Mataron brutalmente a un ingeniero argentino en España porque pensó que era el amante de su esposa

Un brutal episodio conmociona al país. Facundo Rico estaba radicado hace años en el país ibérico. Según pudieron reconstruir los investigadores, la sospecha de infidelidad fue por un motivo increíble.

Lejos de la calma de nuestra cotidianidad santiagueña, un brutal baño de sangre sacudió a la comunidad argentina radicada en la capital española. Facundo Rico, un ingeniero de 37 años de edad que había construido su vida al otro lado del océano, encontró una muerte atroz y premeditada en el interior de su propio hogar.

Vecinos del exclusivo barrio Las Tablas sintieron un fortísimo olor a químicos que se filtraba por los pasillos, provocándoles un insoportable picor en los ojos. Ante la falta de respuestas desde el interior de la vivienda, un escuadrón de Bomberos forzó una de las ventanas a media mañana y logró irrumpir en el departamento.

El profesional argentino yacía tendido sobre el piso de la cocina en medio de un gigantesco charco de sangre, transitando un fulminante paro cardiorrespiratorio. Todo indicaría que el homicida ingresó por la fuerza, roció el ambiente con gas pimienta para cegar e inmovilizar a su víctima, y lo masacró sin piedad utilizando un enorme cuchillo de 20 centímetros que quedó abandonado en la escena del crimen.

Según su relato, los médicos de emergencias desplegaron desesperadas maniobras de reanimación cardiopulmonar durante 45 agónicos minutos, pero el feroz daño estructural ya era irreversible y apagó su vida para siempre.

Las fojas de la autopsia arrojaron un nivel de saña verdaderamente escalofriante. El cuerpo de Rico presentaba trece heridas de arma blanca distribuidas letalmente entre el abdomen, la espalda y la zona del omóplato.

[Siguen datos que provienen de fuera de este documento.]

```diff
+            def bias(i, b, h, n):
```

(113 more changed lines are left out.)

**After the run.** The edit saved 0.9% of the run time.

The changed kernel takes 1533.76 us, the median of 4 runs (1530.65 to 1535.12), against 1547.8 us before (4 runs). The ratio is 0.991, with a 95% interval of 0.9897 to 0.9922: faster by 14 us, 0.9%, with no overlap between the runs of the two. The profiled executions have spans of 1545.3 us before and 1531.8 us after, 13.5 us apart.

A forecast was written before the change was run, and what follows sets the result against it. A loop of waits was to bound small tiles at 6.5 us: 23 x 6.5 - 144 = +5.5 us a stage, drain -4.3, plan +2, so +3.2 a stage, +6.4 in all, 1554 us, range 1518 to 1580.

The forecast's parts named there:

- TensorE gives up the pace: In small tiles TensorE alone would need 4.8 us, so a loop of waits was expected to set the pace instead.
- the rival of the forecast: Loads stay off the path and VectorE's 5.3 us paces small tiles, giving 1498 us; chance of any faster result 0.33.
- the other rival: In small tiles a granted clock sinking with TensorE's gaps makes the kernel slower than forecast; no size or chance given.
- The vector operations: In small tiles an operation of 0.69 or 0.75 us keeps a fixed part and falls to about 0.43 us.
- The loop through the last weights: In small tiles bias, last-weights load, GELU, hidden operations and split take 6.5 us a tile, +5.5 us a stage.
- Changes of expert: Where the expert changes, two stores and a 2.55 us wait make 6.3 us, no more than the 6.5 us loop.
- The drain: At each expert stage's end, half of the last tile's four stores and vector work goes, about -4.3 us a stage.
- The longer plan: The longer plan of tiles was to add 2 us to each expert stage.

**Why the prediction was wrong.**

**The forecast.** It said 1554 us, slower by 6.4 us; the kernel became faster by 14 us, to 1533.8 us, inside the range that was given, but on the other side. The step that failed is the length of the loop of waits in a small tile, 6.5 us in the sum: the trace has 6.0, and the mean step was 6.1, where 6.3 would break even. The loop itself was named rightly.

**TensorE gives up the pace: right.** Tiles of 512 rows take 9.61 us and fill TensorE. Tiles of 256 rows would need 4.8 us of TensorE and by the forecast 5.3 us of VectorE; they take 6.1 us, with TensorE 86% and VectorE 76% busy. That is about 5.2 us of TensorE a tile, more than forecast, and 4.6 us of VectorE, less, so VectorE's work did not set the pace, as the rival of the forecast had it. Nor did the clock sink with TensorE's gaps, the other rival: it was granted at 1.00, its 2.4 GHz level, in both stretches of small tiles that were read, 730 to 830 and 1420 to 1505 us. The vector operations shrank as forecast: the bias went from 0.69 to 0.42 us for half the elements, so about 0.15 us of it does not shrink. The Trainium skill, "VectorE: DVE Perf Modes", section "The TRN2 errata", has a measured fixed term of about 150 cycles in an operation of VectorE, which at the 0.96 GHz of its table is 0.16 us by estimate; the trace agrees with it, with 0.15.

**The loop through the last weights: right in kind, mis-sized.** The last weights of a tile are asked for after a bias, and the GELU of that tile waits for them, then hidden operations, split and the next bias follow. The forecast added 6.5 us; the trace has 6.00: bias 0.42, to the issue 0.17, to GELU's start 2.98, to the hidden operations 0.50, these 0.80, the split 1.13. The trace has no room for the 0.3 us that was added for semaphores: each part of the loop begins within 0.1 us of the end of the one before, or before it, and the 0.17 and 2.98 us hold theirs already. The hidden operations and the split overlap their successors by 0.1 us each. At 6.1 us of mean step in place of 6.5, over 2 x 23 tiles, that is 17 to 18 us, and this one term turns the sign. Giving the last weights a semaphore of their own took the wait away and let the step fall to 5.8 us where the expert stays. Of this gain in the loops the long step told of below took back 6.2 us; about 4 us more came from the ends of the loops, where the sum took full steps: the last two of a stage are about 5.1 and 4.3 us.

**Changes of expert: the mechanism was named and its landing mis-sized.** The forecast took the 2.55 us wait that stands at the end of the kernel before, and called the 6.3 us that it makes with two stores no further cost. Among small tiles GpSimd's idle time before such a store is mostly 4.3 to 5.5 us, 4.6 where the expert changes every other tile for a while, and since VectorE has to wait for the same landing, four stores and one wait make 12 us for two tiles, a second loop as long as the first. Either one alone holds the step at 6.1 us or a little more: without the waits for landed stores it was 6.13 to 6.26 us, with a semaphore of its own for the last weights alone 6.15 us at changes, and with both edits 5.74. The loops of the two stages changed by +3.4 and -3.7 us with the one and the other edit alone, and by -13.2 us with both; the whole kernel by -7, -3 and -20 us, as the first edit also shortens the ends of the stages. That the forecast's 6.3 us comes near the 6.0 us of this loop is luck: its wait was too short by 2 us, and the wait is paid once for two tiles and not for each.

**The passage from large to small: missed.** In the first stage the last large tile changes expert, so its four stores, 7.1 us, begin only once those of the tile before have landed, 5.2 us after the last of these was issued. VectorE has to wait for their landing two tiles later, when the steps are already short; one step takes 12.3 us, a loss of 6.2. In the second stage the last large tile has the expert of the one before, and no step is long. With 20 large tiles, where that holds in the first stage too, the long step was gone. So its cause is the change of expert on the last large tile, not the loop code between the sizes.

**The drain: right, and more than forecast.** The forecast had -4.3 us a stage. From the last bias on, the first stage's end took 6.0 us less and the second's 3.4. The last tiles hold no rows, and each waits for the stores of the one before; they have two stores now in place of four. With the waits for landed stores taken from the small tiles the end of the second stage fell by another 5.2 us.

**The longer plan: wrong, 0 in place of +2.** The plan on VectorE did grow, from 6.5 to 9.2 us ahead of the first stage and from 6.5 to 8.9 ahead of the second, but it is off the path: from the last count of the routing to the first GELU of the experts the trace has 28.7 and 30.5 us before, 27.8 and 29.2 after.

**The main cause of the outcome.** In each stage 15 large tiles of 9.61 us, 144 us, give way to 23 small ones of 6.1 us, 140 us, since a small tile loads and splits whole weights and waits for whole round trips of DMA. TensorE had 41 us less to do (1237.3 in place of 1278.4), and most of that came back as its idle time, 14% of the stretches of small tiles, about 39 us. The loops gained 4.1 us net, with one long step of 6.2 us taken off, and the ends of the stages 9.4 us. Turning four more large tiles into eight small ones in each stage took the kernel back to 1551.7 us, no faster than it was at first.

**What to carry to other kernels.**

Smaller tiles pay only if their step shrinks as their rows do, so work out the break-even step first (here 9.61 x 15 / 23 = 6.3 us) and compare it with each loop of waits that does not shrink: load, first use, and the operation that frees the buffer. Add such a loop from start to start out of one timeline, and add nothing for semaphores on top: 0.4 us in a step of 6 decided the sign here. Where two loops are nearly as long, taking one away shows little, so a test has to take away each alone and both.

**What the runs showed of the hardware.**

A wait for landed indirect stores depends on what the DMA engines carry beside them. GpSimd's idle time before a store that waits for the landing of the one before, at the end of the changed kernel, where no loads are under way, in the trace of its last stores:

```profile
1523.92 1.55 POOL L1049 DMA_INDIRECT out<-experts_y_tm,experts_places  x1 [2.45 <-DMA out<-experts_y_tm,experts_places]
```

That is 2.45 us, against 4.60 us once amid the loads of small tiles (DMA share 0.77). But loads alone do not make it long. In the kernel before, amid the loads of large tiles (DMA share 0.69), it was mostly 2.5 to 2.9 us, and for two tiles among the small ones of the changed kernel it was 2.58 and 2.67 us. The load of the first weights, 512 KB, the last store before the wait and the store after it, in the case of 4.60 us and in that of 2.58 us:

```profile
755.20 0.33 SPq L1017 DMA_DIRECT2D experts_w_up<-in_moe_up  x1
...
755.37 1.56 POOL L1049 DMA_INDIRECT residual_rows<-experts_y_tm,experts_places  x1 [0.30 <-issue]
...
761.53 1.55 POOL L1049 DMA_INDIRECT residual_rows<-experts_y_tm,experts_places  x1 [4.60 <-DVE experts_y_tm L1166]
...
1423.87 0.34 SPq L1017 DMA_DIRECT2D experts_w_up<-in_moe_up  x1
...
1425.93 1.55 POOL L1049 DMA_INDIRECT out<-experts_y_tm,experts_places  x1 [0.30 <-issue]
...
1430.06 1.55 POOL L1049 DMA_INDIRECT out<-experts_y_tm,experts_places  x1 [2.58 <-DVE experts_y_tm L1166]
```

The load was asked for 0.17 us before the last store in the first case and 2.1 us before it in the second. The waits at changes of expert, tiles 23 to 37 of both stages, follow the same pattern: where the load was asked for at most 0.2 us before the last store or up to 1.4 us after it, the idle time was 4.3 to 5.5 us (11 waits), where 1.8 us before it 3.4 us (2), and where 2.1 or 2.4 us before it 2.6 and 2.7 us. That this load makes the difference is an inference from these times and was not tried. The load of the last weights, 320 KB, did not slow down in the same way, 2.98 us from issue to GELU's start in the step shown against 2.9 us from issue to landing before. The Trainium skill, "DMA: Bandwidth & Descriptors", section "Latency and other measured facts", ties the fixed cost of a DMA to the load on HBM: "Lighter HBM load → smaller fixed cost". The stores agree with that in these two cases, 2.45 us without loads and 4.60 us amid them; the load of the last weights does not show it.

Los sabuesos del Grupo V de Homicidios armaron rápidamente el oscuro rompecabezas. El principal acusado, identificado como A.J., un hombre de 65 años, perpetró la cacería humana obnubilado por una enfermiza obsesión. Su esposa, de 50 años, le había exigido la separación definitiva. Desesperado y consumido por los celos, el homicida investigó a la mujer y descubrió que ella y el ingeniero compartían el mismo gimnasio en el barrio. Esa coincidencia fue su "sentencia de muerte".

Sin embargo, este sangriento expediente quedará para siempre sin un culpable sentado en el banquillo de los acusados. Apenas un día después de desatar la masacre, el agresor decidió quitarse la vida, sellando un macabro pacto de silencio que deja a los investigadores con las manos vacías.